An event to commemorate the 50th anniversary of the film, Easy Rider, will continue, despite the death of Peter Fonda, who co-wrote, produced and starred in the 1969 counterculture movie. Fonda, a member of a legendary acting family that includes his father, Henry, sister, Jane, and daughter, Bridget, died August 16 of lung cancer at his Los Angeles home. Fonda was 79.
On July 29, Fonda announced that the newly remastered 1969 film, which also starred Dennis Hopper and Jack Nicholson, would be screened at New York’s Radio City Music Hall on Sept. 20 with its soundtrack performed live and in sync with the film by the Byrds’ Roger McGuinn and Steppenwolf’s John Kay. The “unparalleled cinematic experience,” as was described in a press release, combined with a live rock band is a-first-of-its-kind performance at Radio City Music Hall that celebrates the 50th anniversary of the movie’s July 14, 1969, theatrical release.
In a September 4 statement, Fonda’s widow, Parky Fonda, said the event will continue as planned. “We are all still healing from Peter’s sudden passing,” she said. “But he would insist that the message of Easy Rider and the culture for which it stands carry on. The celebration of a cinematic masterpiece, a Hollywood icon, and my beloved husband will not only be one of a kind, but exactly what he wanted.”
Peter Fonda earned an Academy Award nomination for Best Original Screenplay for Easy Rider. Nearly 30 years later, he earned an Academy Award nomination for Best Actor for the 1997 film, Ulee’s Gold. In between, he was in dozens of films including the 1974 cult classic, Dirty Mary, Crazy Larry.
A decade earlier, a phrase he uttered while on an acid trip with members of the Beatles ended up in their song, “She Said She Said.”
But it was for Easy Rider, which was released when Fonda was 29, that he’s best remembered.
Kay and McGuinn will be accompanied by musicians directed by producer T-Bone Burnett. Fonda, the two-time Academy Award nominee, who not only starred but co-wrote and produced the film, will co-produce the event. The soundtrack features Steppenwolf’s hit “Born to be Wild” and the theme song “The Ballad of Easy Rider” by the Byrds, in addition to songs from Jimi Hendrix, the Band and others. The music will be performed live onstage in tandem with the movie.
Tickets are available here.
Related: Steppenwolf’s Easy Rider connection
Written by Fonda, Hopper and Terry Southern, directed by Hopper and produced by Fonda, Easy Rider is described in the announcement as “an American independent road drama that captured the national imagination and became the touchstone for a generation.” The film follows characters Wyatt (Fonda) and Billy (Hopper) as they travel the South and Southwest after successfully completing a drug deal. The film’s success helped usher in the New Hollywood era of filmmaking in the early 1970s. Easy Rider explores societal issues of the 1960s such as communal living, the hippie movement and drug use. Easy Rider is listed as one of A.F.I’s 100 greatest films, and in 1998 was added to the United States National Film Registry, having been deemed “culturally, historically, or aesthetically significant.”

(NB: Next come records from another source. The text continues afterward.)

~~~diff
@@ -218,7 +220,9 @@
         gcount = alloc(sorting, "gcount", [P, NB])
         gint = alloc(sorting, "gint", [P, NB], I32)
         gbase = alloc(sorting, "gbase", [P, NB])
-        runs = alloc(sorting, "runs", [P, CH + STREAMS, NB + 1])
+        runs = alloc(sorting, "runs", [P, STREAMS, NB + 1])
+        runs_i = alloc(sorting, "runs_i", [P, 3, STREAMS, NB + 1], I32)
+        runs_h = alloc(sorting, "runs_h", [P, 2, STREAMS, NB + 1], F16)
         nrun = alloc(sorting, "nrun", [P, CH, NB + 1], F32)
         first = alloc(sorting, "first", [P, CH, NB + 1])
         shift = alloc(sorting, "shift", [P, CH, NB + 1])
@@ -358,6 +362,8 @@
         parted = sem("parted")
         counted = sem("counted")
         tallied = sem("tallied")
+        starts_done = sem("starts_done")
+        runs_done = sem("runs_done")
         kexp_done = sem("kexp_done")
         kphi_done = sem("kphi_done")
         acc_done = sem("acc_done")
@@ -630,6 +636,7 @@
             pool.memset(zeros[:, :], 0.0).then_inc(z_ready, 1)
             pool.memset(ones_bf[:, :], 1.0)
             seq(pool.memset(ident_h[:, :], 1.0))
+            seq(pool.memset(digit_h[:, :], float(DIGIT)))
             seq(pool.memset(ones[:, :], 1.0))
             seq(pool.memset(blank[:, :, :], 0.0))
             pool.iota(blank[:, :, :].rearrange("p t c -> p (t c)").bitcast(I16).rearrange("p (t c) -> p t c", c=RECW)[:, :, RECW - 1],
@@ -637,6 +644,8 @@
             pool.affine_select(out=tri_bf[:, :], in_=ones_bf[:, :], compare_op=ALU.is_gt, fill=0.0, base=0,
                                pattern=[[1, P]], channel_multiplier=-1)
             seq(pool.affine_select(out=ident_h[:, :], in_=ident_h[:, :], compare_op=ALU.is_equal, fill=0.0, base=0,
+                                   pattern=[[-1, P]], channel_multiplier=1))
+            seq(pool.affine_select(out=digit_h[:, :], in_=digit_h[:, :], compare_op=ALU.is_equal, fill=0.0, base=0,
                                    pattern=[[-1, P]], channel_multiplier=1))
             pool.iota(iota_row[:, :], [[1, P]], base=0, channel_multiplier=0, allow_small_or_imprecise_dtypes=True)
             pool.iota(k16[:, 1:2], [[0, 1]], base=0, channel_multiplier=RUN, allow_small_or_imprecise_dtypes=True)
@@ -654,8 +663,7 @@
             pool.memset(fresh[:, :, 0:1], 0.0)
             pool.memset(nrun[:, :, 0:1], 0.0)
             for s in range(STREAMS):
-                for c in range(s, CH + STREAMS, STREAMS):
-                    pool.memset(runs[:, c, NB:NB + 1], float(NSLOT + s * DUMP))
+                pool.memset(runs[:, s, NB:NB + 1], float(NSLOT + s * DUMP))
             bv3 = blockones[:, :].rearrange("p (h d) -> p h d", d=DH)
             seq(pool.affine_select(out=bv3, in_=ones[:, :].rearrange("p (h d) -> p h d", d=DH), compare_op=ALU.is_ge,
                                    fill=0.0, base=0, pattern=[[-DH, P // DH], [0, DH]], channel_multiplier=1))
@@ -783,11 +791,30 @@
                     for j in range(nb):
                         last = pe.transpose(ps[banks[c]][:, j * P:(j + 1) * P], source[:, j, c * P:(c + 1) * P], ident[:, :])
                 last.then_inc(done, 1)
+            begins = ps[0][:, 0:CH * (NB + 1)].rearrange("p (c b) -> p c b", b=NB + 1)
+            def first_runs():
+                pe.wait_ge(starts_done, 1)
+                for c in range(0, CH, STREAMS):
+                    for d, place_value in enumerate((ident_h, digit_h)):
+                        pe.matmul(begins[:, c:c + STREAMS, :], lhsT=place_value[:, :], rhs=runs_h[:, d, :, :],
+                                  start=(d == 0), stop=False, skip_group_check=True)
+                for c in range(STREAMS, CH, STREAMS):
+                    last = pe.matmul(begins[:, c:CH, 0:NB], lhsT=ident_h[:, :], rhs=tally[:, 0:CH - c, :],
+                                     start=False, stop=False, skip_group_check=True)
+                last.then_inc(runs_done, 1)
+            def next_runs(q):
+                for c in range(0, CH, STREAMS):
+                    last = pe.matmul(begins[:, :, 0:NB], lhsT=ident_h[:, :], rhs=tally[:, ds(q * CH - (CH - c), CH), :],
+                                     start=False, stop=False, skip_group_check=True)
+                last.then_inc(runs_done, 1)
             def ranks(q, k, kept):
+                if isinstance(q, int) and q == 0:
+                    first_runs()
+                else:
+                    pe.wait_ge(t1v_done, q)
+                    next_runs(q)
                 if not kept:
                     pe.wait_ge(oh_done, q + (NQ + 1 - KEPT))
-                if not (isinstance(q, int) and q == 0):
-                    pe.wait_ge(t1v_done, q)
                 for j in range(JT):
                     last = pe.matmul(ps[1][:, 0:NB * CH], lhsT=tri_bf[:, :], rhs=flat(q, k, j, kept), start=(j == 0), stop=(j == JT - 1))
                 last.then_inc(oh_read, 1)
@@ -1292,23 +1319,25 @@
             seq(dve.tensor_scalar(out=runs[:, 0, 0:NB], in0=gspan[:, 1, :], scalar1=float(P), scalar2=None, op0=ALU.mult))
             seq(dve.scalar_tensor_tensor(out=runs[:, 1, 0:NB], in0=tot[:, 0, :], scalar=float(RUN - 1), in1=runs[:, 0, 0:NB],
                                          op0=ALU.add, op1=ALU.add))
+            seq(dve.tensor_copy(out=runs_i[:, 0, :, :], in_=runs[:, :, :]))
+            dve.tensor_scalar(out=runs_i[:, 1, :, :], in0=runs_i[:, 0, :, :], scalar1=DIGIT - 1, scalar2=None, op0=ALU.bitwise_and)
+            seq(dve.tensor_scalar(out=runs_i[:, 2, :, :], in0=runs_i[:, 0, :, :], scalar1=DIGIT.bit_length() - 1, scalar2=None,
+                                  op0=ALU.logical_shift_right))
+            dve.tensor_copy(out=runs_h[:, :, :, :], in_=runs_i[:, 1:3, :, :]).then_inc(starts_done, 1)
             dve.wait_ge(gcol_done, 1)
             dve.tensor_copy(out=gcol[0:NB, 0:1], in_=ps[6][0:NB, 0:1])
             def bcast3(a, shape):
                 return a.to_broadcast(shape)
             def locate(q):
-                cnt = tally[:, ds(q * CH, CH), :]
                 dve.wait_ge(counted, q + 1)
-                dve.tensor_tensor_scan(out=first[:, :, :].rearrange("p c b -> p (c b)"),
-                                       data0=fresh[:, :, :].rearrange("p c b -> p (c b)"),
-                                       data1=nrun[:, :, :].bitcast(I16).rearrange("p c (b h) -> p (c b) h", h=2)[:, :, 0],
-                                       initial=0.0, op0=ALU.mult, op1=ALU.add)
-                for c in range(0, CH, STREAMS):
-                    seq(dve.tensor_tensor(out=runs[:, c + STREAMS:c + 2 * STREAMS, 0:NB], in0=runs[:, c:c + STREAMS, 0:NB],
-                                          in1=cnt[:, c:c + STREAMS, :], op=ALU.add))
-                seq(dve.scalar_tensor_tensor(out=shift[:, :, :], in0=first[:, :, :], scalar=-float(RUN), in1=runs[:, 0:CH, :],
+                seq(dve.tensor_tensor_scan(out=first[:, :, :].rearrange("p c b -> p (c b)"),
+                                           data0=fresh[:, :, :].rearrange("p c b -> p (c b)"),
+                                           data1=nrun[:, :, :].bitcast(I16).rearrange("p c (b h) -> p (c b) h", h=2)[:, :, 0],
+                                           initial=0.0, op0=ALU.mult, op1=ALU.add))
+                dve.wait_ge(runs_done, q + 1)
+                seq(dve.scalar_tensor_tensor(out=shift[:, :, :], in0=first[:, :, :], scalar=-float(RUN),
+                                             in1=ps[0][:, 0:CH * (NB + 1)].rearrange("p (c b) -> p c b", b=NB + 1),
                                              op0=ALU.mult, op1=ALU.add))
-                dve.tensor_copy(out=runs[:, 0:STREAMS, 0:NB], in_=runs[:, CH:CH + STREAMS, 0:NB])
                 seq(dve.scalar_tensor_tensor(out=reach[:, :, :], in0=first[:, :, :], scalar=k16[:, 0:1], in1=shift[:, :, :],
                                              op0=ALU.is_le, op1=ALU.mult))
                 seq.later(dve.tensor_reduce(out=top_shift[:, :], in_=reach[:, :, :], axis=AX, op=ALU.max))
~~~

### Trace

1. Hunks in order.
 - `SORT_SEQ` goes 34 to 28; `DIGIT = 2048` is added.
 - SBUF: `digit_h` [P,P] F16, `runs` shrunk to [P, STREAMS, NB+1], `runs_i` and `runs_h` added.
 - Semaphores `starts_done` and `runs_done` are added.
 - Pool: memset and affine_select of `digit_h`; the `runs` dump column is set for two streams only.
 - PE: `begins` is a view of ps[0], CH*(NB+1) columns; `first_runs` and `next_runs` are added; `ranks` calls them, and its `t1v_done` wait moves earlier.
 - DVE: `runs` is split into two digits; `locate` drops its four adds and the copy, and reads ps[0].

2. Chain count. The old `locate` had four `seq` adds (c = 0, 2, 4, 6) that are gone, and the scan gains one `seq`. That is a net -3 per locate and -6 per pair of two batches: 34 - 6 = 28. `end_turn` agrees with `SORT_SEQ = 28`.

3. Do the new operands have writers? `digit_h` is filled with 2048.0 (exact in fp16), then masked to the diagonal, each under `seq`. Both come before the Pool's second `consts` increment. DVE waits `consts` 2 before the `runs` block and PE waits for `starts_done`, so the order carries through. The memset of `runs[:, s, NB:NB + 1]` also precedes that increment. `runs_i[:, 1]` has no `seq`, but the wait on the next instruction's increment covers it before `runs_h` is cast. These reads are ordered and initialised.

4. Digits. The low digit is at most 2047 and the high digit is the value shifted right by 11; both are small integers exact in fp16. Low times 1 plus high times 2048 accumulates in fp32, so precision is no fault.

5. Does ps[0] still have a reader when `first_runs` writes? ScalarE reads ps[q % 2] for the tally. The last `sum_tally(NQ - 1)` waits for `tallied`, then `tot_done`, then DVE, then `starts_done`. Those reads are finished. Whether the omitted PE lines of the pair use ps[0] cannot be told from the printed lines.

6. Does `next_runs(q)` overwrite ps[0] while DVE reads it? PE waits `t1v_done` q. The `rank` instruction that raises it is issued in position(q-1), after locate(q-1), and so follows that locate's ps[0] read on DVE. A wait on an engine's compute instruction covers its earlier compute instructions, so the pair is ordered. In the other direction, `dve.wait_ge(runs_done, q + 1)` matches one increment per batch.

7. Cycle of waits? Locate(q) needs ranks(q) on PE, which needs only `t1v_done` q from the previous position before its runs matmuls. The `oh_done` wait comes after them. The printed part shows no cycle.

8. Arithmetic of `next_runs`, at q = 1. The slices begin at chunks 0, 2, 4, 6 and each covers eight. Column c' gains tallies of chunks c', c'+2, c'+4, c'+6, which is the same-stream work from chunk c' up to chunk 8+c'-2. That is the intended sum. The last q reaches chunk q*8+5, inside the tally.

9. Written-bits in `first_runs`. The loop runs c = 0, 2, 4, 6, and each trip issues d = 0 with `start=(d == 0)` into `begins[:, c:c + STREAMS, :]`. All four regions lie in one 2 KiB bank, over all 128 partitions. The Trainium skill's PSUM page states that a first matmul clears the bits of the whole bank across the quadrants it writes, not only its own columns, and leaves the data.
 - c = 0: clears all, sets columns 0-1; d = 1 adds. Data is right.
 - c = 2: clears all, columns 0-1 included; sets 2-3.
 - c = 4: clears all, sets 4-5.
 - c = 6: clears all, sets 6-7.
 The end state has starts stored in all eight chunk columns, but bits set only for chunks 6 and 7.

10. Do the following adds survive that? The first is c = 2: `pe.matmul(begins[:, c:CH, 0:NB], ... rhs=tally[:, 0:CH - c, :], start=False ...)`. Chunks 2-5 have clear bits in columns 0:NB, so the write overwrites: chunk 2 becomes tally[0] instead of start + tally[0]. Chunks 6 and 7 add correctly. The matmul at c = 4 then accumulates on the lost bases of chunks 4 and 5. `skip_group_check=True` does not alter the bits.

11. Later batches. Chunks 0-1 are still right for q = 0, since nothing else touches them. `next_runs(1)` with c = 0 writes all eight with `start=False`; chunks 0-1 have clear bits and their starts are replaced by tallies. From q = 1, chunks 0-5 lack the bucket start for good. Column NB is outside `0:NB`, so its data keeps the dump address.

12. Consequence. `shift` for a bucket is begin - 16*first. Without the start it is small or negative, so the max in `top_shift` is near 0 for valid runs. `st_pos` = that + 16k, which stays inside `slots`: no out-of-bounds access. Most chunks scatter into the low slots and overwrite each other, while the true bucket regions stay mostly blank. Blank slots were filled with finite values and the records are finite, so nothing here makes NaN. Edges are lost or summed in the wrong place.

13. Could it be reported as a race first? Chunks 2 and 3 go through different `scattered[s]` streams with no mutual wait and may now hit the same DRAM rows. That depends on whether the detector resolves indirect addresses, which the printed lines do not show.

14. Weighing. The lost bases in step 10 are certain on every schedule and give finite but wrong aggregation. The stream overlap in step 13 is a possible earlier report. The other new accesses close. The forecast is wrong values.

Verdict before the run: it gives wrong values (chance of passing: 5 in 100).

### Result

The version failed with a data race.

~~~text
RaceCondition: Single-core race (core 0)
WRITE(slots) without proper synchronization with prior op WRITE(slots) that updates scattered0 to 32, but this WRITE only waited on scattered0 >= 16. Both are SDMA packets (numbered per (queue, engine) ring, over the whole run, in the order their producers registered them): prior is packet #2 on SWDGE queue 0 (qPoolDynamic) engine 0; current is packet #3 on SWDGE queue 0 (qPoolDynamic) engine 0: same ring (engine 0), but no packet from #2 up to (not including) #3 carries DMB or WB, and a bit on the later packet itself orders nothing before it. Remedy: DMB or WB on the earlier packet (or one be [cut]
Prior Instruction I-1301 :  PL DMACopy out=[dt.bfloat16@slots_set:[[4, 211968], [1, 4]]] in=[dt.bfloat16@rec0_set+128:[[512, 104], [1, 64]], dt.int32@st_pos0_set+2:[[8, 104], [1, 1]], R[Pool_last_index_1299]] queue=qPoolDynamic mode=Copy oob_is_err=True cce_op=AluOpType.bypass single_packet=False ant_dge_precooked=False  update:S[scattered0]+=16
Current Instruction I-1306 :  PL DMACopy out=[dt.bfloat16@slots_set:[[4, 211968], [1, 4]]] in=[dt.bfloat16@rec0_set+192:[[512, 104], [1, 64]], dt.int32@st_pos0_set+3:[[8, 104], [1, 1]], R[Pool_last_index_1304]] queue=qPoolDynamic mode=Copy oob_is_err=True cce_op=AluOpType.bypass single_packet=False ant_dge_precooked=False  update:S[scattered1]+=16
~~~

Watch the classic Easy Rider scene featuring “Born to be Wild”
Fonda was born February 23, 1940, in New York City. He began getting regular work acting on Broadway and on television in the early ’60s. Upon moving to Los Angeles, he became friends with many prominent recording artists, most notably the Byrds, and then with members of the Beatles when they rented a house in Beverly Hills in 1965.
While on an acid trip together, John Lennon heard Fonda say, “I know what it’s like to be dead.” Lennon borrowed the line which is used prominently in the Beatles song, “She Said She Said.”